Problem statement: In the data below, which lines hold the word "passing"? Copy them.

Data entries:

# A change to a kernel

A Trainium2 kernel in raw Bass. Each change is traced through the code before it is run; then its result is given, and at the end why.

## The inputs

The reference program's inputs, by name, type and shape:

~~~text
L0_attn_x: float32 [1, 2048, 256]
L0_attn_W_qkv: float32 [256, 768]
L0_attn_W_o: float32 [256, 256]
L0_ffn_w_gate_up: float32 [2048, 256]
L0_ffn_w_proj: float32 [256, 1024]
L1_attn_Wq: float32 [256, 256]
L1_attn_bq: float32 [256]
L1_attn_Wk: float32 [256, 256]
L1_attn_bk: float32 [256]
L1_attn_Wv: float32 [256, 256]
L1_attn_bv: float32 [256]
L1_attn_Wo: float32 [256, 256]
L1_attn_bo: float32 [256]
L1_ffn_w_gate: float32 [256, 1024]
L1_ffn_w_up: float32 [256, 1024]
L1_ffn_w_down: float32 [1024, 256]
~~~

...

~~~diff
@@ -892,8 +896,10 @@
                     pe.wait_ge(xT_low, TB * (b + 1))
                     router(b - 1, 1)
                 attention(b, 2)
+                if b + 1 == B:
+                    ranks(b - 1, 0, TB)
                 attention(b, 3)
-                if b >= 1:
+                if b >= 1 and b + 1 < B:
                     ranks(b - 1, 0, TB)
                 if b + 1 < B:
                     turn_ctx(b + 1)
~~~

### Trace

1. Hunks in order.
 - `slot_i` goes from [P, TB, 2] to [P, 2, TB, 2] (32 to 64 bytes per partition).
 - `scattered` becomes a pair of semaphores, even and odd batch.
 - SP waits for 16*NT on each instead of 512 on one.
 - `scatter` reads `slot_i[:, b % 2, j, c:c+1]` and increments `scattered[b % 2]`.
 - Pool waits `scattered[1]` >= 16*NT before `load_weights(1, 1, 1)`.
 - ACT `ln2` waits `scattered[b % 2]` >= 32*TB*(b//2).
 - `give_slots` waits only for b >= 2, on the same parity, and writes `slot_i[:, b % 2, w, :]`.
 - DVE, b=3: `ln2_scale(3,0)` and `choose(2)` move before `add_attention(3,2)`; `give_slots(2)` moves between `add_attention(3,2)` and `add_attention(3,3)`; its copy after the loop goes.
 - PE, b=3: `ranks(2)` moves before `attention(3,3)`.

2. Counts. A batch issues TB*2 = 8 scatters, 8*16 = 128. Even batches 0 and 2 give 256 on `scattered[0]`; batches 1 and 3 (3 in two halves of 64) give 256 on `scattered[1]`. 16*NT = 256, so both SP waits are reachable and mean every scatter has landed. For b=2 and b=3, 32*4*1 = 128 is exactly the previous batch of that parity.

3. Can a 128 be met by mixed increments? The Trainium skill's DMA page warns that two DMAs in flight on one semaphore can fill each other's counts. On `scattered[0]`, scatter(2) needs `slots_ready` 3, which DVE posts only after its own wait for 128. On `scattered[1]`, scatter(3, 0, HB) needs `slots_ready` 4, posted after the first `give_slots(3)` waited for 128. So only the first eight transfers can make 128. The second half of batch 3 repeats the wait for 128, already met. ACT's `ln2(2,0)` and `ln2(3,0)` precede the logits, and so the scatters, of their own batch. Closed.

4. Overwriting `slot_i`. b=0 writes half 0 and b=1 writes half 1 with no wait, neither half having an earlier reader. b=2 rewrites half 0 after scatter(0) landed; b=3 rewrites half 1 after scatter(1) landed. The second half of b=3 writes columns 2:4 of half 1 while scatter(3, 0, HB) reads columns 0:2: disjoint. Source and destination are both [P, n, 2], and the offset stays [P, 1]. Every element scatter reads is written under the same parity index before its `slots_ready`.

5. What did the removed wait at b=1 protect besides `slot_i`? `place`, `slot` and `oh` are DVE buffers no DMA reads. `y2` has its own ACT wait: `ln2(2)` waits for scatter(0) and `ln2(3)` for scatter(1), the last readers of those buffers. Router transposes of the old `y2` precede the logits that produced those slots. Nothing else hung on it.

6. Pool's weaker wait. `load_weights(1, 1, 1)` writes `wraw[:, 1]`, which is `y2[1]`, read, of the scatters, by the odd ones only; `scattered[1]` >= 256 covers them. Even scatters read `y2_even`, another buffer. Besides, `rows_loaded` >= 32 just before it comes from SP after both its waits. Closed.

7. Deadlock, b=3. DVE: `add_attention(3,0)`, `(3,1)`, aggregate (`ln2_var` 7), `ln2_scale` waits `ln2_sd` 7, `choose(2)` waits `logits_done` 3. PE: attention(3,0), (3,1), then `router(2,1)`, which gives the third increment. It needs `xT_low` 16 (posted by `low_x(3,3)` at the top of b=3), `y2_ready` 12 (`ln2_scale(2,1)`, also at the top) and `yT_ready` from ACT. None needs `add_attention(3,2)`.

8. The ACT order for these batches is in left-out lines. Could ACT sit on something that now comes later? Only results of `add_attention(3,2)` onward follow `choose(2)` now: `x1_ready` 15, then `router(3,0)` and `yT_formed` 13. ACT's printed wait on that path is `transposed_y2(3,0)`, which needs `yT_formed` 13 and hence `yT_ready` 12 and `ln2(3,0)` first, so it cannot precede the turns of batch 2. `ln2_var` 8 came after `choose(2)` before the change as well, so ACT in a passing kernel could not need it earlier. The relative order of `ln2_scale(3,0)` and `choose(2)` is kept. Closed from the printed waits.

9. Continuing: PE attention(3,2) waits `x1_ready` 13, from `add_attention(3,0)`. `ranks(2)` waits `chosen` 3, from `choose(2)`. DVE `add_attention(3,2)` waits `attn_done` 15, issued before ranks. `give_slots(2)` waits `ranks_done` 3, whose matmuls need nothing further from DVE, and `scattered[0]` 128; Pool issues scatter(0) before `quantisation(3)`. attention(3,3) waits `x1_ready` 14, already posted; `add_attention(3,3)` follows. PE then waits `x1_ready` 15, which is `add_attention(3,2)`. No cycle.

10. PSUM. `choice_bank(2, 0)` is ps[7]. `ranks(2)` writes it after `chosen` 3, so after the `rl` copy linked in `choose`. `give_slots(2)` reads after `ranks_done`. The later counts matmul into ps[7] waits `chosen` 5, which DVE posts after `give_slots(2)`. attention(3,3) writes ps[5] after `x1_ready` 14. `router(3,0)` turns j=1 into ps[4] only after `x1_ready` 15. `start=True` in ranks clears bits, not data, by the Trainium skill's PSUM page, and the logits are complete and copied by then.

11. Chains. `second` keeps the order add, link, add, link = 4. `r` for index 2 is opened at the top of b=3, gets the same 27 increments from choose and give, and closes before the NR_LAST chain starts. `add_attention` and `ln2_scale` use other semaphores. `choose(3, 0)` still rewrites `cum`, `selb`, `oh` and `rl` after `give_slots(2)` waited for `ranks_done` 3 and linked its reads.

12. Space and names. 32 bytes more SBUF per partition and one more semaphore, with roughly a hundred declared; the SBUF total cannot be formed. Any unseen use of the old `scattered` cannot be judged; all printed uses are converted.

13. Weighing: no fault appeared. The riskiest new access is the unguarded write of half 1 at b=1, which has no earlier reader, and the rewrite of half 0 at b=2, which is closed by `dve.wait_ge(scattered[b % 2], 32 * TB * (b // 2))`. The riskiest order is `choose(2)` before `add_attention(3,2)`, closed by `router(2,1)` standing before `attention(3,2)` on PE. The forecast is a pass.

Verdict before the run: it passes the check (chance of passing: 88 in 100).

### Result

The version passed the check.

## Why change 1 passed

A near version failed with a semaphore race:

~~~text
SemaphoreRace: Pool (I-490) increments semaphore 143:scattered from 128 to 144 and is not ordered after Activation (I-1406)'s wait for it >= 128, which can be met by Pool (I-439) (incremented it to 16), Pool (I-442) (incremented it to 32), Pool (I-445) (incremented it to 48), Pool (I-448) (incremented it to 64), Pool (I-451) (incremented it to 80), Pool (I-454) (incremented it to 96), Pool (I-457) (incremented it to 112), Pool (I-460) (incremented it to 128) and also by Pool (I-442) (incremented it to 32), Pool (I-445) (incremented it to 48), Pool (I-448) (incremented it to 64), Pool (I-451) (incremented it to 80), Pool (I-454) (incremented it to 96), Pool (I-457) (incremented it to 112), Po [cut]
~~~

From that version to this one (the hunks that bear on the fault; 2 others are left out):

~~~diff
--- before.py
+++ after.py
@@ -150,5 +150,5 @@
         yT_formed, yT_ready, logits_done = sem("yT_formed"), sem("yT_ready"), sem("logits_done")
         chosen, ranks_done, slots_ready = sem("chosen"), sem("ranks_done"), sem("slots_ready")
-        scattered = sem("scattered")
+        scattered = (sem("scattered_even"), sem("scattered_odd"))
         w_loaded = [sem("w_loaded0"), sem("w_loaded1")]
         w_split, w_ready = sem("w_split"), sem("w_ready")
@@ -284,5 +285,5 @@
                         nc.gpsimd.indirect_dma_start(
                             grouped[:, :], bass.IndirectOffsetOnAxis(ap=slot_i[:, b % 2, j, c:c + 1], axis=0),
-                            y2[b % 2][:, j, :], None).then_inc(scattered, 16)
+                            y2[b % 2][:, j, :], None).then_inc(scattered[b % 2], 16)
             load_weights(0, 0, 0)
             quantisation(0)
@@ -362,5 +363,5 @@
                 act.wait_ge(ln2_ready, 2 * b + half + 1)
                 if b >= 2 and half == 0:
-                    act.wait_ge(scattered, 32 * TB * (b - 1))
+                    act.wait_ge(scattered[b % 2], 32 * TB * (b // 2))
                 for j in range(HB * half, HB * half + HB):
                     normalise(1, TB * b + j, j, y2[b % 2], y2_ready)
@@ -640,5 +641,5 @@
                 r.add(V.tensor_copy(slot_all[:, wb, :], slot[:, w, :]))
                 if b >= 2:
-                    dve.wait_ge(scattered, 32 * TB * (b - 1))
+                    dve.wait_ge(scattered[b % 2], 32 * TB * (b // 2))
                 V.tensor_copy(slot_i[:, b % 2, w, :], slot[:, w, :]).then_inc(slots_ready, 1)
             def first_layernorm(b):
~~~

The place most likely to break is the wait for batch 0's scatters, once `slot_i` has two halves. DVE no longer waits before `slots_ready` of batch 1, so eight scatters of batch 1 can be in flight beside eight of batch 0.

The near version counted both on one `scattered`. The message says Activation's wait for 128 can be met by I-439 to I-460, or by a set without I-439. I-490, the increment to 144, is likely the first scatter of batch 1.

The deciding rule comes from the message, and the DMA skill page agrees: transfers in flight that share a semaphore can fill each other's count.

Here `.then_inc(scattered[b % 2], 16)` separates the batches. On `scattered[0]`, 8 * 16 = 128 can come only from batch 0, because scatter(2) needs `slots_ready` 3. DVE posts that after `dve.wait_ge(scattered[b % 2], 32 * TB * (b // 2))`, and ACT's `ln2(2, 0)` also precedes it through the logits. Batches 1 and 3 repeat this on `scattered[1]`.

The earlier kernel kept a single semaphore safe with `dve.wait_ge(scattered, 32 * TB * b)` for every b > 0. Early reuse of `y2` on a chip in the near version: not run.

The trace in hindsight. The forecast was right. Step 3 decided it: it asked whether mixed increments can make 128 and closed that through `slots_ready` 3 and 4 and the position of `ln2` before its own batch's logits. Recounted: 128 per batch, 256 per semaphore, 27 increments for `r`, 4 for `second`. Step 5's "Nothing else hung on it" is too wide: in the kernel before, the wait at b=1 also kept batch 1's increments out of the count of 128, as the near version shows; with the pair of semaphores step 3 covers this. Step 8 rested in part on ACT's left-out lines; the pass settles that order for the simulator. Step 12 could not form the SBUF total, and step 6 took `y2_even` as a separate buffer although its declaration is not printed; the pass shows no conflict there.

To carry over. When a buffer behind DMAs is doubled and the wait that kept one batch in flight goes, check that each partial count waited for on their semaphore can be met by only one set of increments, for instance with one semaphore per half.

--

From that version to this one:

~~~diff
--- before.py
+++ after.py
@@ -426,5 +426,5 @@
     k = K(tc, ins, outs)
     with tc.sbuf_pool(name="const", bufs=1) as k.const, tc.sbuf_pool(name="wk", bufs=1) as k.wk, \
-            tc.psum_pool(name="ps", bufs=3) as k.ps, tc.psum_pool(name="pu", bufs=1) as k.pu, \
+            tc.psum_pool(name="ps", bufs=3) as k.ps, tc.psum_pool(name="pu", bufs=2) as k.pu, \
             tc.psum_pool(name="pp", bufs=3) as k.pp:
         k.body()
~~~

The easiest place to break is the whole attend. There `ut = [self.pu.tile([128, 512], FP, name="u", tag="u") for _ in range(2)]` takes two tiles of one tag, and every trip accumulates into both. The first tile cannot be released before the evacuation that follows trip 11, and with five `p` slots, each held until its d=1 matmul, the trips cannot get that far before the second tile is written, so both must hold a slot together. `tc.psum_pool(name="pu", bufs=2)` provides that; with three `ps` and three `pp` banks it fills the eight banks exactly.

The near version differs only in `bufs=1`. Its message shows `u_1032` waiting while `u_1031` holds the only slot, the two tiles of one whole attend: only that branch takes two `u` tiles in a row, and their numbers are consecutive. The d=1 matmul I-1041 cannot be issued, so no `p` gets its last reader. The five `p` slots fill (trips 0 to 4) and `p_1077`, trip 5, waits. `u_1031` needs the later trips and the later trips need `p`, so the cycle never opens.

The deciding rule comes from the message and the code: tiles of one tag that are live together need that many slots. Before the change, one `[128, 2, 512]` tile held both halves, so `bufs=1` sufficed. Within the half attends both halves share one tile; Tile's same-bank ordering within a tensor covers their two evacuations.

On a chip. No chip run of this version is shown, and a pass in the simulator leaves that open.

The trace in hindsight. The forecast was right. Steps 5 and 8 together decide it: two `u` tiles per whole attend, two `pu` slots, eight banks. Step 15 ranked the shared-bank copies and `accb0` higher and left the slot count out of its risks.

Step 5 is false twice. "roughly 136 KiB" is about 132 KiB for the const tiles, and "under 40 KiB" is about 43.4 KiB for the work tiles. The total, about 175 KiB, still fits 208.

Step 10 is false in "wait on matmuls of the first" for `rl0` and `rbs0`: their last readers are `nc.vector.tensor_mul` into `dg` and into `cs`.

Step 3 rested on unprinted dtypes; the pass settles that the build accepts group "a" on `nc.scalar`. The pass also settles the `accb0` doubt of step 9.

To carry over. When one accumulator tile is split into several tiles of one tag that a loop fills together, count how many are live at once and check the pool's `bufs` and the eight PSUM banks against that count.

Task response:
8. The ACT order for these batches is in left-out lines. Could ACT sit on something that now comes later? Only results of `add_attention(3,2)` onward follow `choose(2)` now: `x1_ready` 15, then `router(3,0)` and `yT_formed` 13. ACT's printed wait on that path is `transposed_y2(3,0)`, which needs `yT_formed` 13 and hence `yT_ready` 12 and `ln2(3,0)` first, so it cannot precede the turns of batch 2. `ln2_var` 8 came after `choose(2)` before the change as well, so ACT in a passing kernel could not need it earlier. The relative order of `ln2_scale(3,0)` and `choose(2)` is kept. Closed from the printed waits.
Verdict before the run: it passes the check (chance of passing: 88 in 100).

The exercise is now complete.